Я приподнялась на локте и выпалила прямо в ее завлекательные, ханжески-простодушные гляделки:
— Знаешь, Катрин, не собираюсь читать мораль, но не кажется ли тебе, что ты ведешь себя с той девчонкой как стерва?
— Это еще что? — чуть не подпрыгнула она. — С какой еще девчонкой?
— Да брось ты, не втирай мне очки, — с досадой произнесла я. — Живешь с ней в одной комнате и отбиваешь у нее парня. Без стыда и без жалости.
Катрин села на постели.
— Вот что, Мируш, — раздраженно заявила она. — Терпеть не могу, когда ты суешь нос в мои дела. Раз уж толком ничего не знаешь — лучше сиди и молчи в тряпочку.
— Не волнуйся, знаю очень даже хорошо, — отрезала я. — И хочу тебя предупредить: отольются кошке мышкины слезки. Если бы ты прибрала к рукам Алениного культуриста, я бы не пикнула. И парень хоть куда, и она красотой не обижена, может с тобой потягаться. Но у такой овечки отбивать такого прохвоста…
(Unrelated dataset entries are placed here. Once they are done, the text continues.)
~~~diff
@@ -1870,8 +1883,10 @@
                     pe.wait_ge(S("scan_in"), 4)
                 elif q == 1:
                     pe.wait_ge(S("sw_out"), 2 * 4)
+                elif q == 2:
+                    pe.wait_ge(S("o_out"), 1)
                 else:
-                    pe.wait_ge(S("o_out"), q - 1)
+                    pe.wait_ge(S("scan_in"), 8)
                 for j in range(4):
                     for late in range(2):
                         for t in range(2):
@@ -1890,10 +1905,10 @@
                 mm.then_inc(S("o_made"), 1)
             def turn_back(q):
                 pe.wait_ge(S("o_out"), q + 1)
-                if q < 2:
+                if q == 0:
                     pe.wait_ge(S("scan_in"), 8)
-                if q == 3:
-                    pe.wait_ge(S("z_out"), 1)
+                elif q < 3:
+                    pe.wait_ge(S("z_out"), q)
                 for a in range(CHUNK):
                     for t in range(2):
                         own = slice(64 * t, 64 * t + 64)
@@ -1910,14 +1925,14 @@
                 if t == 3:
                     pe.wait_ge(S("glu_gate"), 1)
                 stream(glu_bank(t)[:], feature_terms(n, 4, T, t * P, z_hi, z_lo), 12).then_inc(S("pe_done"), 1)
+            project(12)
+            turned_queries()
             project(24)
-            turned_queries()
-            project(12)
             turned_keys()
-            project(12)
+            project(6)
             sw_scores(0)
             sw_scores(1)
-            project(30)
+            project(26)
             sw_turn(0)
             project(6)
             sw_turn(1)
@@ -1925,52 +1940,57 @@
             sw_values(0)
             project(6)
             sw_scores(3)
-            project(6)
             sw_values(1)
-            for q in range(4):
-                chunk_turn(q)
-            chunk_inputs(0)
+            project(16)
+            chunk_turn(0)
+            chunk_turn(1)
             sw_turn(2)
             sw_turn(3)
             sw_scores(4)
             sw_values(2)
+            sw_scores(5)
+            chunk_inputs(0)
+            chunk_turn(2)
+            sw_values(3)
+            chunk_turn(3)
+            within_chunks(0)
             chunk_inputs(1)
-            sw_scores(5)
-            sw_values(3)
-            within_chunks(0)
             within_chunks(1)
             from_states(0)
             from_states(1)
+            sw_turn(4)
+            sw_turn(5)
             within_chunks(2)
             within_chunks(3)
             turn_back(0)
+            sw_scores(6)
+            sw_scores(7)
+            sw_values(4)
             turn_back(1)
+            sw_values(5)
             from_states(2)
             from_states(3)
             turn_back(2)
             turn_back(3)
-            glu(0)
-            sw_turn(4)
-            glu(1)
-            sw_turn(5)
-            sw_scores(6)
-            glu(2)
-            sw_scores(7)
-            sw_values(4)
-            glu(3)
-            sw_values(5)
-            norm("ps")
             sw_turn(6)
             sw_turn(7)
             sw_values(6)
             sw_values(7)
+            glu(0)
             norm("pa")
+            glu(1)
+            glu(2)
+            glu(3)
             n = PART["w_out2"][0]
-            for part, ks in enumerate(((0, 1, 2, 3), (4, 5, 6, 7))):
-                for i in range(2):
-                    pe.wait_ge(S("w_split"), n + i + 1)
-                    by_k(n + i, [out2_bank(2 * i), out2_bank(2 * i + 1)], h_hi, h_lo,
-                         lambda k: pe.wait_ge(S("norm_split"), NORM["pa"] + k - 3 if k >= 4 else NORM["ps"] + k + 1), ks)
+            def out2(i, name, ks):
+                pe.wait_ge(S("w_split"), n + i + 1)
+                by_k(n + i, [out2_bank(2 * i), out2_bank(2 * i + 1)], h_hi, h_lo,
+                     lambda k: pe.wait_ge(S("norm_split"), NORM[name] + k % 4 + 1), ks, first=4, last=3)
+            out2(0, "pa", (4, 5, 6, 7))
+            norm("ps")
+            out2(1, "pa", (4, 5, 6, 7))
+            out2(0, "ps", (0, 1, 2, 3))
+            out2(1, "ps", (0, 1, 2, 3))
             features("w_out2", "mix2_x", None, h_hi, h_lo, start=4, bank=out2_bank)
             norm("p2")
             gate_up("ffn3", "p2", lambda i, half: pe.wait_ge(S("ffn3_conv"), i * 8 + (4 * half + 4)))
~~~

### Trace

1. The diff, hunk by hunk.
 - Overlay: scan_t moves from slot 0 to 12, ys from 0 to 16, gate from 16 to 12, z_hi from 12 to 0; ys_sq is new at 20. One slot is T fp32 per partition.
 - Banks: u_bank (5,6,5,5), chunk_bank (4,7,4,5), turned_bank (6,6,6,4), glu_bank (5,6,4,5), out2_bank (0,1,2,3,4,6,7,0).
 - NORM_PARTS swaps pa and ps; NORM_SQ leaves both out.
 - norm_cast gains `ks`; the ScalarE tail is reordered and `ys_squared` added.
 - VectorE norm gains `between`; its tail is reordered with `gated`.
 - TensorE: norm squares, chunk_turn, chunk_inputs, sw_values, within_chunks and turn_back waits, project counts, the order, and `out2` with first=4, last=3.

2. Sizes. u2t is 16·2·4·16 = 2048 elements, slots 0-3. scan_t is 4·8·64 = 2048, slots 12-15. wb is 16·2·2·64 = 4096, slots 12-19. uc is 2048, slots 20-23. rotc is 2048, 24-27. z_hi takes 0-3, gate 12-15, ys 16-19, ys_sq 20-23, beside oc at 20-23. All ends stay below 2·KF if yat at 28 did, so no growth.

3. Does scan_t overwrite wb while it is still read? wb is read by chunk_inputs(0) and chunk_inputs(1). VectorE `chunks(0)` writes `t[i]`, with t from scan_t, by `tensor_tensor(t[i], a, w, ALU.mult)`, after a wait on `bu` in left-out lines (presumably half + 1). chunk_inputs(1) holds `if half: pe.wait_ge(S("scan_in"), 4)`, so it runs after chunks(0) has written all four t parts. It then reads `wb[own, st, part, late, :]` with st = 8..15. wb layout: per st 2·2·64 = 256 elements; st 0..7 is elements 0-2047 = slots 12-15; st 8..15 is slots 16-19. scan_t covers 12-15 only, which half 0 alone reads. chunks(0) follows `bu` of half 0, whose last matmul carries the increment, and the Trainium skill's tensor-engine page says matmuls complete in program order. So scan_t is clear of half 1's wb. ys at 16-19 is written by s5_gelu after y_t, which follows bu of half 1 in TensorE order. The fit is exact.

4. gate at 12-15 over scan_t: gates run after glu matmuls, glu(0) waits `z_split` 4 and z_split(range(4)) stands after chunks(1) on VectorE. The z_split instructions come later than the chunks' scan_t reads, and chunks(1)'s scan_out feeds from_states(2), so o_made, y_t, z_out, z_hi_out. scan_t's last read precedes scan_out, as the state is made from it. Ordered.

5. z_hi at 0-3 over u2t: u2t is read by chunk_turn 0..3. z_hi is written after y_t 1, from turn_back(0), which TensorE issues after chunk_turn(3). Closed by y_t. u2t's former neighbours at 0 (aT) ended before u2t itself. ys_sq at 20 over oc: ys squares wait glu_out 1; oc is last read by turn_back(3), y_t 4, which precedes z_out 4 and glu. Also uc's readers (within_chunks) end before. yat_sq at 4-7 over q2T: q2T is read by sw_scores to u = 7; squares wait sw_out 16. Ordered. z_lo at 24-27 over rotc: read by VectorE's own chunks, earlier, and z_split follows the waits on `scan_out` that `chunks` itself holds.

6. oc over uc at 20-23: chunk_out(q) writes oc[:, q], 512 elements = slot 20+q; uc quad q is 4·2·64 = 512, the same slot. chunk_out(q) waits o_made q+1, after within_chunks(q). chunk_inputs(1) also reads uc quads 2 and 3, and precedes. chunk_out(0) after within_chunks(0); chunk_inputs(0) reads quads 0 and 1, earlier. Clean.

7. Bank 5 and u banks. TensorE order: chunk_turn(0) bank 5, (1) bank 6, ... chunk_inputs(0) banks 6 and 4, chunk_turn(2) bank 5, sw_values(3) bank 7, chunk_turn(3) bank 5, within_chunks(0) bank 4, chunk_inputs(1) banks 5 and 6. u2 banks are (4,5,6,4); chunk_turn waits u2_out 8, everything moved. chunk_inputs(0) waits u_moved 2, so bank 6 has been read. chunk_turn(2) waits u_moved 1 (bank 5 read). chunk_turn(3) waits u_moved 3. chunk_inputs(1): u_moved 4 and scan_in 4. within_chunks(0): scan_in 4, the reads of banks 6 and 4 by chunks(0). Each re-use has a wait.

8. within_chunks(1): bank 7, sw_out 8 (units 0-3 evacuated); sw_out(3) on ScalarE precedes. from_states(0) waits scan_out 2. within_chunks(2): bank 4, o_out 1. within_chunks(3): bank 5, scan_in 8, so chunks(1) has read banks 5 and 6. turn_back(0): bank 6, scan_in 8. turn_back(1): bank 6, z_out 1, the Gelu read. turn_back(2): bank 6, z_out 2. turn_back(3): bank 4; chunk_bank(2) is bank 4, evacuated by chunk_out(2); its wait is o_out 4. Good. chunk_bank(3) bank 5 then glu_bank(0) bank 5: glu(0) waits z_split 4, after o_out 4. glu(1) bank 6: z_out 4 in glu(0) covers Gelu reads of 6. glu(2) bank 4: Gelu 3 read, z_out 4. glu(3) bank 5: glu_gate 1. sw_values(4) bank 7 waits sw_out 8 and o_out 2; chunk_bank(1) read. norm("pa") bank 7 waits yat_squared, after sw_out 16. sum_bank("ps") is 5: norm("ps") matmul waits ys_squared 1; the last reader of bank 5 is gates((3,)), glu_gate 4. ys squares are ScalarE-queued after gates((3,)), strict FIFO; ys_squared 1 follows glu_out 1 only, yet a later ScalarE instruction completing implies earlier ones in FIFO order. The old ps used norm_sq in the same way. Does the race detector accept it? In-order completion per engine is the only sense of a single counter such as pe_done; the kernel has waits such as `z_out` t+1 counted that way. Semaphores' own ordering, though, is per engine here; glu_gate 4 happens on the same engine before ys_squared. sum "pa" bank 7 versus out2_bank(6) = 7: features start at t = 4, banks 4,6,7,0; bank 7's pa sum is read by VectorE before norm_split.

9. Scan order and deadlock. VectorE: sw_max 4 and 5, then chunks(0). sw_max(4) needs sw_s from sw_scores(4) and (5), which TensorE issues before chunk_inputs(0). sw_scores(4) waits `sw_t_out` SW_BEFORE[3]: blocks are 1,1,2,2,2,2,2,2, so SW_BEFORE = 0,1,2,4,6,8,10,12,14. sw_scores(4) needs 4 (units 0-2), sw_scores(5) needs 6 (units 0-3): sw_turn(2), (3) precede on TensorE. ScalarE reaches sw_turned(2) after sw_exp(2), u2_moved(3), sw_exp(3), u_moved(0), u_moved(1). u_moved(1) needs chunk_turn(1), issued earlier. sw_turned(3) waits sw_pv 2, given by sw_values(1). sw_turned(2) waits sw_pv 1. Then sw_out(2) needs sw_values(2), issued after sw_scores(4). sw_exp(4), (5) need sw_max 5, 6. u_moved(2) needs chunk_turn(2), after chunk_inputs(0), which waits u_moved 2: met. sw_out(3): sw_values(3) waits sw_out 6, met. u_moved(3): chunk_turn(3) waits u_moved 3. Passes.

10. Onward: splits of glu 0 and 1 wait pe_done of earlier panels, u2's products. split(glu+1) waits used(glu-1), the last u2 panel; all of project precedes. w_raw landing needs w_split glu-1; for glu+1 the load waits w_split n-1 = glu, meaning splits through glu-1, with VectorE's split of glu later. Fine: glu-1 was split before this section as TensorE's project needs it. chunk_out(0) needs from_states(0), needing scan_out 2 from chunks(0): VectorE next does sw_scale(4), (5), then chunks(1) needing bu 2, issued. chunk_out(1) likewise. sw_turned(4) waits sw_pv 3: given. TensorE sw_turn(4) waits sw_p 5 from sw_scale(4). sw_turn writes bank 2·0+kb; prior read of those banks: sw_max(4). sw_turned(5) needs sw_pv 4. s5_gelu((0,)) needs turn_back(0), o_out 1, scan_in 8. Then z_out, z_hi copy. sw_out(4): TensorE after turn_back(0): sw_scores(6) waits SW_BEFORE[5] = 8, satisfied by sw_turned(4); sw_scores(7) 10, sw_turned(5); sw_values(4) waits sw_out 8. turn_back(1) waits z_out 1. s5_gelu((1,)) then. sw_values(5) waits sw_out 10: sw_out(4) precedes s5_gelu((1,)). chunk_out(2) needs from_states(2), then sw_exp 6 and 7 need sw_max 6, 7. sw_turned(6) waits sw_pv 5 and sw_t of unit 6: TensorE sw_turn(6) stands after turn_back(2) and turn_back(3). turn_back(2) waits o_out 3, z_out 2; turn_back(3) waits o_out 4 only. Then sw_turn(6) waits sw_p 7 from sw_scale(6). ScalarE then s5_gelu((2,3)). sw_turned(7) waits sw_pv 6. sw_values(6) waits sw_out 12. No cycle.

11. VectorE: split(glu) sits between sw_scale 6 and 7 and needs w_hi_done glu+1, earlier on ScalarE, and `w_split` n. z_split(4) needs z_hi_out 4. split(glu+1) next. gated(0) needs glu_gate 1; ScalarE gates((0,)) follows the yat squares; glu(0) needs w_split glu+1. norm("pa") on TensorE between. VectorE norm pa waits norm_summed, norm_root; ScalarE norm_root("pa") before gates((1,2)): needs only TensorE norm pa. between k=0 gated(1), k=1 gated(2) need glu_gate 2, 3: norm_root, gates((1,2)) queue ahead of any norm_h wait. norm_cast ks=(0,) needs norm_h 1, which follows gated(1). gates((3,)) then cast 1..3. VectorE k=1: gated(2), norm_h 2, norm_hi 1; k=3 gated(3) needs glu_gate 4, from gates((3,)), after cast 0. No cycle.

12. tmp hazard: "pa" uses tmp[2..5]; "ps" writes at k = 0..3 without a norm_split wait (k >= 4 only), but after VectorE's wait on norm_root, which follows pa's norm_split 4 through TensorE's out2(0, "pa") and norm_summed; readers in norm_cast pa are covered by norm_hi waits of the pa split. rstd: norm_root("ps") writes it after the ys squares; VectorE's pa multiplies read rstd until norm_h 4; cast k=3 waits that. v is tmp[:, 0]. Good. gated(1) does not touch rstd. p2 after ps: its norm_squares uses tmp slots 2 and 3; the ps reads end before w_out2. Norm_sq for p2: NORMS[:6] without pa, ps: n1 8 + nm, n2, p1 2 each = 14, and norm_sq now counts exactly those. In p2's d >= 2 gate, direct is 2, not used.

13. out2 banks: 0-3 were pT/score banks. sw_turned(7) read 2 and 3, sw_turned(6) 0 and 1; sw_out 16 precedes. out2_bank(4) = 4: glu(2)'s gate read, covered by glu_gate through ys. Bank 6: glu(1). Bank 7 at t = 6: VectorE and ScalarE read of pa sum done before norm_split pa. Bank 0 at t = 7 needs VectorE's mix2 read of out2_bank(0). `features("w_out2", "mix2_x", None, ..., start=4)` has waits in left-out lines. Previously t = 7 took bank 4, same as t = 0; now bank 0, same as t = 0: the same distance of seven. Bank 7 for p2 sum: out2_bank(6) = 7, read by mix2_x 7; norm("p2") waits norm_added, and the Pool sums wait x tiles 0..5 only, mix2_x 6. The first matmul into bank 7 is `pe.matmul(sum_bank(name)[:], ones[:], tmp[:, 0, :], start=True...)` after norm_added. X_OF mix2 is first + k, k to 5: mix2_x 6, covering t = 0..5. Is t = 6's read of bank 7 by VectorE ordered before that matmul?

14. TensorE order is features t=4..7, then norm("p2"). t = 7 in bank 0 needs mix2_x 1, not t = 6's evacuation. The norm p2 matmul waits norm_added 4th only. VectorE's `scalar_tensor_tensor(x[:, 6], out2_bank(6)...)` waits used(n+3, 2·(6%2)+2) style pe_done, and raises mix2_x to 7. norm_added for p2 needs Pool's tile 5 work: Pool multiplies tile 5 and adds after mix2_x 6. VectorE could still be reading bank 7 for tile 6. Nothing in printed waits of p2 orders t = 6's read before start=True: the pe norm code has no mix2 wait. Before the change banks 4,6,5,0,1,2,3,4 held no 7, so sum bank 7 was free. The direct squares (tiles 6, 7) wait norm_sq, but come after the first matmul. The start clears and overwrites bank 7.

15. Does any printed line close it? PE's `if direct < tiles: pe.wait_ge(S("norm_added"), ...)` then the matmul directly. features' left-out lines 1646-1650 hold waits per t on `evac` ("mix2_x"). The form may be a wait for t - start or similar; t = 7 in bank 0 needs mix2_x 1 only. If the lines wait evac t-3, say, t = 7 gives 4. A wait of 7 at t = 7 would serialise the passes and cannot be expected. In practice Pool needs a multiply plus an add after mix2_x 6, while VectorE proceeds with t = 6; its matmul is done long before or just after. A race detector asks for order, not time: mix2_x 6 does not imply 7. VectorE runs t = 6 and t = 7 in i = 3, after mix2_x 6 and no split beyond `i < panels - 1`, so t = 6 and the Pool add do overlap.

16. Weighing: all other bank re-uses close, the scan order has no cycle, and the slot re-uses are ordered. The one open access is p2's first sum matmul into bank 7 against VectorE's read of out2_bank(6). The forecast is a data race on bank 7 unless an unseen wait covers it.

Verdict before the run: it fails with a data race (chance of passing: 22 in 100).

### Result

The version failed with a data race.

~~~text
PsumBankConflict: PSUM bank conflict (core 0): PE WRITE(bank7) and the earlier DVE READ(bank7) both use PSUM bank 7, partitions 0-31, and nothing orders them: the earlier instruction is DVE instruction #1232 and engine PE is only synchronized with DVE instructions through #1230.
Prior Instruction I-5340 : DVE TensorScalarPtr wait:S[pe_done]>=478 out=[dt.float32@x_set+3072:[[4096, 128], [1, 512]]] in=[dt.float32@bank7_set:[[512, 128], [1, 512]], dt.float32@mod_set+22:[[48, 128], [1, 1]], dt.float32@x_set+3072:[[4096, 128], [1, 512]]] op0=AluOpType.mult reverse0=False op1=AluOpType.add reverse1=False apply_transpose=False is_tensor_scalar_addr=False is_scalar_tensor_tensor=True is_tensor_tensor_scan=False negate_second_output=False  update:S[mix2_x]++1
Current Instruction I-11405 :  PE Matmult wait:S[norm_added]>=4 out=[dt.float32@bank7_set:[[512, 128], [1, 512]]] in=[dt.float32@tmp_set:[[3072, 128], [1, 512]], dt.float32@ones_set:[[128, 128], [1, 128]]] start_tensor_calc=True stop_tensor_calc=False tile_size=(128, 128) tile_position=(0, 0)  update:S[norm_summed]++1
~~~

— Да замолчи ты! — прошипела Катрин и, похоже, разозлилась по-настоящему, почти так же, как в тот раз, когда я принесла ей письмо Берта с угрозой, что он разузнал адрес ее мюнхенского кормильца и, если она будет ломаться, отправит ему официальное врачебное заключение о венерическом заболевании, выданное на ее имя. Как и тогда, она побледнела, снизила голос до едва различимого шепота и выдавила: — Ты что думаешь, я в него втрескалась? Да я бы ему прикоснуться к себе не позволила, не то что поцеловать, понятно? Он меня вот где держит, в кулаке, и самым натуральным образом шантажирует.
Я всмотрелась в нее сквозь дымок своей «Спарты», не водит ли меня за нос — Катрин есть Катрин, ей соврать — что воды напиться, — но на этот раз ее досада и злость, кажется, не были притворными.
— Может тебя заложить? — спросила я.
— Увы, — кивнула она. — И ты даже представить себе не можешь, что творилось бы на факультете, как широко все это разнеслось бы. Сама в этом деле ни бум-бум, а мне читаешь мораль из-за какой-то Зузаны. Да и потом, если Борек ее бросит, пусть она мне еще спасибо скажет.
— А что он о тебе знает?
— Вполне достаточно, чтобы смешать с грязью. Только он хитер и соображает, что, если меня выгонят из института или даже посадят, ему от этого ничего не перепадет.
— А чего ему тогда надо? Тебя или денег?